Pilegesh

Pilegesh (Hebrew: פִּילֶגֶשׁ) is a Hebrew term for a concubine, a marital companion of social and legal status inferior to that of a wife.[1] Among the Israelites, men commonly acknowledged their concubines, and such women enjoyed the same rights in the house as legitimate wives.[2]

Etymology

In Judaism, concubines are referred to by the Hebrew term pilegesh (Hebrew: פילגש). The term pilegesh appears to be an Indo-European loanword related to Ancient Greek: παλλακίς pallakis, meaning 'concubine'.[3][4][5]

In the Hebrew of the contemporary State of Israel, pilegesh is often used as the equivalent of the English word mistress—i.e., the female partner in extramarital relations—regardless of legal recognition. Attempts have been initiated to popularise pilegesh as a form of premarital, non-marital or extramarital relationship (which, according to the perspective of the enacting person(s), is permitted by Jewish law).[6][7][8]

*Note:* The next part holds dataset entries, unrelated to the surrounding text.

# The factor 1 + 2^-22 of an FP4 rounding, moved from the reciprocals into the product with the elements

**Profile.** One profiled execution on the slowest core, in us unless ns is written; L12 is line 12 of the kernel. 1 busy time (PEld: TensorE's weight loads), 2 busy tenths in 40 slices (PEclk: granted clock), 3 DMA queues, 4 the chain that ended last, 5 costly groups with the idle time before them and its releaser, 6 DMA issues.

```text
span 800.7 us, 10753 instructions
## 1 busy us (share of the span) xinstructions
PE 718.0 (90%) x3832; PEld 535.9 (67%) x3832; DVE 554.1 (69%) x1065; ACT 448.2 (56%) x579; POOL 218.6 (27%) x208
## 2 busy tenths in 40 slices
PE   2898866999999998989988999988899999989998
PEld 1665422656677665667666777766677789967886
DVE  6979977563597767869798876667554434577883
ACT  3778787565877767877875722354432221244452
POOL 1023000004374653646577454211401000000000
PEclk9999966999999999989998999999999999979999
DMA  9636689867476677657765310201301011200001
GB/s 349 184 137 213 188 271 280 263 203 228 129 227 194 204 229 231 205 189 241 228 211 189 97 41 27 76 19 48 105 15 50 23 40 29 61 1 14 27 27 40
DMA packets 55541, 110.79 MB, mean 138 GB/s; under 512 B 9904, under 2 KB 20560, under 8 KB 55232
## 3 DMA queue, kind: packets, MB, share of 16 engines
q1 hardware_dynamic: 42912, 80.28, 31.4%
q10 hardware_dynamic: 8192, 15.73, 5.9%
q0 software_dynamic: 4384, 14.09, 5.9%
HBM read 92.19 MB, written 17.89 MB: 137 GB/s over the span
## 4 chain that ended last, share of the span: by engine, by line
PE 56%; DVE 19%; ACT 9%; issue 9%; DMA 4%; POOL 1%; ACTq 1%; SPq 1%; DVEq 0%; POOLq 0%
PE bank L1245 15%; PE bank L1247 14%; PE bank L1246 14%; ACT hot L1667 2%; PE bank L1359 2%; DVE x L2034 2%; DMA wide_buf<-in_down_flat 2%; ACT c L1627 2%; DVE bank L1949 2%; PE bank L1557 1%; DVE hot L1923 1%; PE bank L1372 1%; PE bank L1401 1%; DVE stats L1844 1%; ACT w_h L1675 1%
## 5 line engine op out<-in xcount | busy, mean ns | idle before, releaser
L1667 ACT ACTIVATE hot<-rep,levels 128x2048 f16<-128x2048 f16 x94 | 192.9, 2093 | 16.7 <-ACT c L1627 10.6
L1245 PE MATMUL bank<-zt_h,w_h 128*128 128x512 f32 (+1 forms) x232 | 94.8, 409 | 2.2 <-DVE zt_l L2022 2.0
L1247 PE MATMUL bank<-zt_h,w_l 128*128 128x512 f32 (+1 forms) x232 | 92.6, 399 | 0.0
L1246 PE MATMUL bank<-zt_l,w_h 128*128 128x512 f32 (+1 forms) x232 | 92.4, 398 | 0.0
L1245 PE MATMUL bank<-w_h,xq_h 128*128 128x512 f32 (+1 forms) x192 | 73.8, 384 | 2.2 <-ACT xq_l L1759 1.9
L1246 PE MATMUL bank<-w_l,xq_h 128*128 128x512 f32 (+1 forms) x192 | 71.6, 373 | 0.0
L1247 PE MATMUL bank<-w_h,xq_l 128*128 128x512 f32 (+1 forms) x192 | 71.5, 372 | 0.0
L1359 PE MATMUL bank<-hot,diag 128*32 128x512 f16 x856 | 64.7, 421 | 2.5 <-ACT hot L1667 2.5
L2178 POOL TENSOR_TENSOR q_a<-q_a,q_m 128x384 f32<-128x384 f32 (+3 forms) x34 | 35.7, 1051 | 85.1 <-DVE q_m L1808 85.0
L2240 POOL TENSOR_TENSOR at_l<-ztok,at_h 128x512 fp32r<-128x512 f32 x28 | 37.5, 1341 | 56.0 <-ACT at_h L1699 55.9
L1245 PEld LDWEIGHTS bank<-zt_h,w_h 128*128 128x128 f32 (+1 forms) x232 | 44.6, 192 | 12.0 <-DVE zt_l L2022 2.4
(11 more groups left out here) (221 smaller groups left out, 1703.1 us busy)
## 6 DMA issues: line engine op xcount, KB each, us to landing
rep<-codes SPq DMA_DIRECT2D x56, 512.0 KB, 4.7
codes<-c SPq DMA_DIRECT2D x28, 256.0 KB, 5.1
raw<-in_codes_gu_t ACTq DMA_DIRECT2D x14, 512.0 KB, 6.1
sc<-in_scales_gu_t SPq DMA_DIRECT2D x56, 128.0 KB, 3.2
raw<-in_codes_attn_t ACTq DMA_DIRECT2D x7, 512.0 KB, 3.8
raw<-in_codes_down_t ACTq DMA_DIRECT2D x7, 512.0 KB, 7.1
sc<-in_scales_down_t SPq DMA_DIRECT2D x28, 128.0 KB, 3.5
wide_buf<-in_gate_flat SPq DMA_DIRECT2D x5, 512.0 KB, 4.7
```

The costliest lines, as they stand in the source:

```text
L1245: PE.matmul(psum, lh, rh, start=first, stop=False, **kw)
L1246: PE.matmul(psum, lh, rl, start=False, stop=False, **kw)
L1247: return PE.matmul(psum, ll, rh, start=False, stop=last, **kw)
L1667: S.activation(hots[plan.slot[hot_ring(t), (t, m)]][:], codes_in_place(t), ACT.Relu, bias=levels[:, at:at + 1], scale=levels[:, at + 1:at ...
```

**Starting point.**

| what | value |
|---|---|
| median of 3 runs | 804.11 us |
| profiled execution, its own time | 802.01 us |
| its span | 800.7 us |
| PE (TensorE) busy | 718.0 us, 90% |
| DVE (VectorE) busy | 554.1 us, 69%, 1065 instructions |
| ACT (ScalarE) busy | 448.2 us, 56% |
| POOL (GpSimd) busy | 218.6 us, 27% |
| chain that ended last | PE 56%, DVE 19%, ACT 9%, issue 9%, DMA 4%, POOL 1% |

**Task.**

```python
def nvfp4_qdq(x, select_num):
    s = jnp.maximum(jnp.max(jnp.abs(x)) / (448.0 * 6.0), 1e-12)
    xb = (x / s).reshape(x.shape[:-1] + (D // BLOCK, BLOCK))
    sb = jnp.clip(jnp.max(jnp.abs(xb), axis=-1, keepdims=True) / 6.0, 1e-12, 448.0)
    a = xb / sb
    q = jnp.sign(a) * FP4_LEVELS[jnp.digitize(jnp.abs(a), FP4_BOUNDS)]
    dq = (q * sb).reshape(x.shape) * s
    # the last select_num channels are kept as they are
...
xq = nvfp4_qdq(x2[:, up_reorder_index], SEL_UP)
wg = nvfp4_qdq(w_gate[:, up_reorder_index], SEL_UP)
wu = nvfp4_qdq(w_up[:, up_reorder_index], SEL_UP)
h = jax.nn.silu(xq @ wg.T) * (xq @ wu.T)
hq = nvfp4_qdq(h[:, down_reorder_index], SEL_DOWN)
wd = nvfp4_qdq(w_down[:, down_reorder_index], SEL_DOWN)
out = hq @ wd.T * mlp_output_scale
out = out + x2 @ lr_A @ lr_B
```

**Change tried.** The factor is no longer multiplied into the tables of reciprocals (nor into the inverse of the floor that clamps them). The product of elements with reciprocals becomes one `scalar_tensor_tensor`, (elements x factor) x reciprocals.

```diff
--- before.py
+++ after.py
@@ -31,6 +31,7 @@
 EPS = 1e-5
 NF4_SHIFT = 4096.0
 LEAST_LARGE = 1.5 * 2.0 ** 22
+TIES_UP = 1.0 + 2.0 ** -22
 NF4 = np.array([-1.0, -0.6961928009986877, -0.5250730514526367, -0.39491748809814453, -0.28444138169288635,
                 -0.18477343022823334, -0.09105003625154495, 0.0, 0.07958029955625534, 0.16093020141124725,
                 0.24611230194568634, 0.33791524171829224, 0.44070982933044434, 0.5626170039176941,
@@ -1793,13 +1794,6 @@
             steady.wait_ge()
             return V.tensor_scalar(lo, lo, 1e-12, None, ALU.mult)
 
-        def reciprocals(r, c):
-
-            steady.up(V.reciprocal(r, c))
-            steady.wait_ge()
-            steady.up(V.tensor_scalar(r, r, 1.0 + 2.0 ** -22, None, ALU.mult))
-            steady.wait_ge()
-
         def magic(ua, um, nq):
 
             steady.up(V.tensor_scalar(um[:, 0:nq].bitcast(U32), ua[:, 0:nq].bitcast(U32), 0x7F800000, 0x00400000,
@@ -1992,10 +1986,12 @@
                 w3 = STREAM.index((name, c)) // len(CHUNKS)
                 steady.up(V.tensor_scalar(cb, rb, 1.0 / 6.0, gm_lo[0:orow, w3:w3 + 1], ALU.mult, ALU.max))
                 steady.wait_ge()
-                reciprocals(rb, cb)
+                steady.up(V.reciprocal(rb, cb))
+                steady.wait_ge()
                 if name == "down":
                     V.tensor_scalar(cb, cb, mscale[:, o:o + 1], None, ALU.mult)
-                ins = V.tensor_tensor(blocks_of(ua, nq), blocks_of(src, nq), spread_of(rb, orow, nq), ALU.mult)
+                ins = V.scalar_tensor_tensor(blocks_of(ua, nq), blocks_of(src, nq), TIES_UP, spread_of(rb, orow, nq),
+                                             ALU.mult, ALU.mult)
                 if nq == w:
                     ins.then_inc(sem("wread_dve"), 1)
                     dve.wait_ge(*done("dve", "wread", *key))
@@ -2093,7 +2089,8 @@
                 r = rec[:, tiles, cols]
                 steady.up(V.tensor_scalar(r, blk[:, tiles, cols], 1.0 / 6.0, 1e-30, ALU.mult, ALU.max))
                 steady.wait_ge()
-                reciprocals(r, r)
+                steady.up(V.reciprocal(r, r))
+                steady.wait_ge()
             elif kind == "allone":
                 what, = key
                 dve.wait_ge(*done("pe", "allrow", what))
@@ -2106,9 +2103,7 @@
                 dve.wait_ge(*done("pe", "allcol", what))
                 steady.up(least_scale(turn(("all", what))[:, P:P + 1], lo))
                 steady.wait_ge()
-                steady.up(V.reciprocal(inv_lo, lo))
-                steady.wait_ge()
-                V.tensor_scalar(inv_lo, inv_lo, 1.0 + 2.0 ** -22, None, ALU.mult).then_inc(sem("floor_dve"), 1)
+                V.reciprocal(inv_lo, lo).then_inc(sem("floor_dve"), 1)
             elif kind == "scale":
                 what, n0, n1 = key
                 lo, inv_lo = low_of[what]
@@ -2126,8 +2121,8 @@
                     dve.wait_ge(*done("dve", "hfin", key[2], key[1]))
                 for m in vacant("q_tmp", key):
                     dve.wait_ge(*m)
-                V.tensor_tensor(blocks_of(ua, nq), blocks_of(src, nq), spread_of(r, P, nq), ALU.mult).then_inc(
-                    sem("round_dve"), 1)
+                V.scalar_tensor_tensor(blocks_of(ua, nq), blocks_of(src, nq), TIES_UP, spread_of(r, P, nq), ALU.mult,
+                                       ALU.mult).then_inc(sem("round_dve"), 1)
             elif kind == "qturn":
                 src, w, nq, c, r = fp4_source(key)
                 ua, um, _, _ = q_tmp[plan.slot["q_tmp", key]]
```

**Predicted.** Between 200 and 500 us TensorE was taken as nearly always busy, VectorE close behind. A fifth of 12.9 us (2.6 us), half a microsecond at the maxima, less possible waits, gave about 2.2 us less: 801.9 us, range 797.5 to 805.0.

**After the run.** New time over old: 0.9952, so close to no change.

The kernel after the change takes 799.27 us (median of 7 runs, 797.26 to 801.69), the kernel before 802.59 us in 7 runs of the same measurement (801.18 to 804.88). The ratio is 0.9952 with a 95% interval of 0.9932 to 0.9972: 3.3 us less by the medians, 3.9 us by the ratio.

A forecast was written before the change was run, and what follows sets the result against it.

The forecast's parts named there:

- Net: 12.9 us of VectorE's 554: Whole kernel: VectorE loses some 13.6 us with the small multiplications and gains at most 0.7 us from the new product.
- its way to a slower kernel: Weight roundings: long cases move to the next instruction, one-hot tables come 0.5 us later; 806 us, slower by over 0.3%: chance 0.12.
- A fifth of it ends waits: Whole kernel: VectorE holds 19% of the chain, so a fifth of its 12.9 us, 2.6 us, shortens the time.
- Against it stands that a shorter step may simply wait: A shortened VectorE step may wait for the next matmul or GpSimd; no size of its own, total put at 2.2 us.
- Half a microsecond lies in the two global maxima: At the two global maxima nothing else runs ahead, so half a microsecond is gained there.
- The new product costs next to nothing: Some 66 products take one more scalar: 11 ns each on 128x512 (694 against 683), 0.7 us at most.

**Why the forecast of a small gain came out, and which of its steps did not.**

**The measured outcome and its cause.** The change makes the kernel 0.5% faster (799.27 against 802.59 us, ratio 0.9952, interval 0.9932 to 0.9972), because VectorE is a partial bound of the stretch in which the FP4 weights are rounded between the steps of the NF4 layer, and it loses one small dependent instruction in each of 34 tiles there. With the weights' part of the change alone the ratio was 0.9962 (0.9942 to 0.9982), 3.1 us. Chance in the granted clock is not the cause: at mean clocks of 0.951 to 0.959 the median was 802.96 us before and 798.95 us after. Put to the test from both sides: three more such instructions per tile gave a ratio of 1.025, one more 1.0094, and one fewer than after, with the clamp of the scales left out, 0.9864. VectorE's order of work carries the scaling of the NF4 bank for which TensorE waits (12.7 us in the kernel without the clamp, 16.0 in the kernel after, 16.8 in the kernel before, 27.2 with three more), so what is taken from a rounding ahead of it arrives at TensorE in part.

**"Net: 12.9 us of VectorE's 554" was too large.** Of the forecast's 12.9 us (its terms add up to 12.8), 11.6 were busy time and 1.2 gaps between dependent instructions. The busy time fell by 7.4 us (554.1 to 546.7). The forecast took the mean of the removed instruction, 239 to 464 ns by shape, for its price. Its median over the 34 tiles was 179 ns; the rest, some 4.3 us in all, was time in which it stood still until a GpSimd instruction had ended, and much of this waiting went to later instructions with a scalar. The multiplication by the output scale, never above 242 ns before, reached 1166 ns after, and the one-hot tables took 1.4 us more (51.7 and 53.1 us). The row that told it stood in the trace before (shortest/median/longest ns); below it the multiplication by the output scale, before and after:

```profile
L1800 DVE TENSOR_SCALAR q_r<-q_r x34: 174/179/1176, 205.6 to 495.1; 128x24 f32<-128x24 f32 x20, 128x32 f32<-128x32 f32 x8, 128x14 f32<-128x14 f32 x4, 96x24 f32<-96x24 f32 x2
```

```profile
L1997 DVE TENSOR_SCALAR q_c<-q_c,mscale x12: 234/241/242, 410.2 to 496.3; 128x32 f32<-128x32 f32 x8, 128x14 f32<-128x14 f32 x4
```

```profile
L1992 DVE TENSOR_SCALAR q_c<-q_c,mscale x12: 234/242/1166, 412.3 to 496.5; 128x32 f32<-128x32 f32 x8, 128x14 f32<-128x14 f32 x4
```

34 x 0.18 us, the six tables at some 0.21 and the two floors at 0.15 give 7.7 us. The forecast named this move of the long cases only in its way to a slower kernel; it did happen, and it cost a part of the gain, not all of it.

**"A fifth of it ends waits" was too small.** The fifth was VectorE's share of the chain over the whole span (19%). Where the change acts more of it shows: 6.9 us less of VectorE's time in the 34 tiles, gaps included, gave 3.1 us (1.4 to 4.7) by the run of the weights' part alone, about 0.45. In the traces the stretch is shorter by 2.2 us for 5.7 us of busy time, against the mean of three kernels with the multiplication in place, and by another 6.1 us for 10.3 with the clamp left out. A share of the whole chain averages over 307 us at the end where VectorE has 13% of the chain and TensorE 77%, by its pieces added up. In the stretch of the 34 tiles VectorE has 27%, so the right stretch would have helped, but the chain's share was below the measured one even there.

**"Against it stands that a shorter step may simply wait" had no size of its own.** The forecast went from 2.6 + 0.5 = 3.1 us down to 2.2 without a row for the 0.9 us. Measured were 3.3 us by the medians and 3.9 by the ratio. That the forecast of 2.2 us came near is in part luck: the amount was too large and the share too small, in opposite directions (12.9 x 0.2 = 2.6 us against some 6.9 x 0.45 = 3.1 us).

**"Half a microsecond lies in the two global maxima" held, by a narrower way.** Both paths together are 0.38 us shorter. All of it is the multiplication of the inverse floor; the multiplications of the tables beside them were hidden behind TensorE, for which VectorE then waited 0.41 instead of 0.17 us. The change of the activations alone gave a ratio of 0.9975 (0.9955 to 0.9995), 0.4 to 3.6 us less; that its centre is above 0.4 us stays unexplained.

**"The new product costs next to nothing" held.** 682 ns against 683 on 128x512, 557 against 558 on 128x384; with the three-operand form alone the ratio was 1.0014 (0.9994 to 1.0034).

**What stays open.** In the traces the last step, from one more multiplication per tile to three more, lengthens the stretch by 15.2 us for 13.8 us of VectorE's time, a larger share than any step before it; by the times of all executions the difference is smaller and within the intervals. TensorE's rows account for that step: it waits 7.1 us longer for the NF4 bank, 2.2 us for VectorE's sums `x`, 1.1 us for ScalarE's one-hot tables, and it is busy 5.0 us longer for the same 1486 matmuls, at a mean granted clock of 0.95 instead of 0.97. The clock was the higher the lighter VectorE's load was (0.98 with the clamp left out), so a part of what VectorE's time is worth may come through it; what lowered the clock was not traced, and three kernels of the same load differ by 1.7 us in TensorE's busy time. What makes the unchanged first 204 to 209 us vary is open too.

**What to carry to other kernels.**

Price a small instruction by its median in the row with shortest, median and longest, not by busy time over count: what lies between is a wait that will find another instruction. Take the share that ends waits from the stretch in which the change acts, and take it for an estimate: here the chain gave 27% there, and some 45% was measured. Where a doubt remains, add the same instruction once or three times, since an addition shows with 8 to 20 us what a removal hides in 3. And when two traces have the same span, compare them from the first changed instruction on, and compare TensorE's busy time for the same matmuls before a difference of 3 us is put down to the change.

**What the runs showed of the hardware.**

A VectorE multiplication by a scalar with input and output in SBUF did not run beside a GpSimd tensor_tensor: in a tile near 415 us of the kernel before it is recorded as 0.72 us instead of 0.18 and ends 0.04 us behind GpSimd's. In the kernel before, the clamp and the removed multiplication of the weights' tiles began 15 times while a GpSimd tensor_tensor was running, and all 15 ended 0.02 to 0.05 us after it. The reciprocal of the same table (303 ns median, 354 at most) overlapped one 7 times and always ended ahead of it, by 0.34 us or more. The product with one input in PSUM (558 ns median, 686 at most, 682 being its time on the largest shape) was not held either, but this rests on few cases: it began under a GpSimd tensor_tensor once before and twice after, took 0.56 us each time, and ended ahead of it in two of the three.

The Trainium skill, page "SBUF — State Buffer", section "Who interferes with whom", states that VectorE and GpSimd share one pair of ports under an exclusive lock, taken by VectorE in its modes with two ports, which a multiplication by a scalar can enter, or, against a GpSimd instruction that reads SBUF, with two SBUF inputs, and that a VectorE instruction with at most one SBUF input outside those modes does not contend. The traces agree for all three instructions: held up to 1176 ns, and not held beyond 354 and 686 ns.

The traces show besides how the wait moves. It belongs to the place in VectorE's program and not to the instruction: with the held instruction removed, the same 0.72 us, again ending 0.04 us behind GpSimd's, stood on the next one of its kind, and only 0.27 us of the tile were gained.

There are many definitions for what a pilegesh relationship is. In the Eastern world, pilegesh fit into the complex family organization and the woman had more of a distinct legal and social position, whereas in the later Western world, pilegesh was regarded as a long-term sex companionship between a man and a woman who could not or would not be married.

Biblical references

Several biblical figures had concubines when they were not able to create natural children with their wives. The most famous example of this was with Abraham and Sarah. Sarah gave her maidservant Hagar to Abraham while maintaining ownership of both maidservant and offspring. Their union produced Ishmael. Hagar gained the status of full wife in regards to Abraham, but nonetheless Sarah retained the status of main wife. This type of pilegesh is recorded in Jewish sources as being a singular case. All later cases of pilegesh recognized the pilegesh and guaranteed similar rights in the house as the legitimate wife.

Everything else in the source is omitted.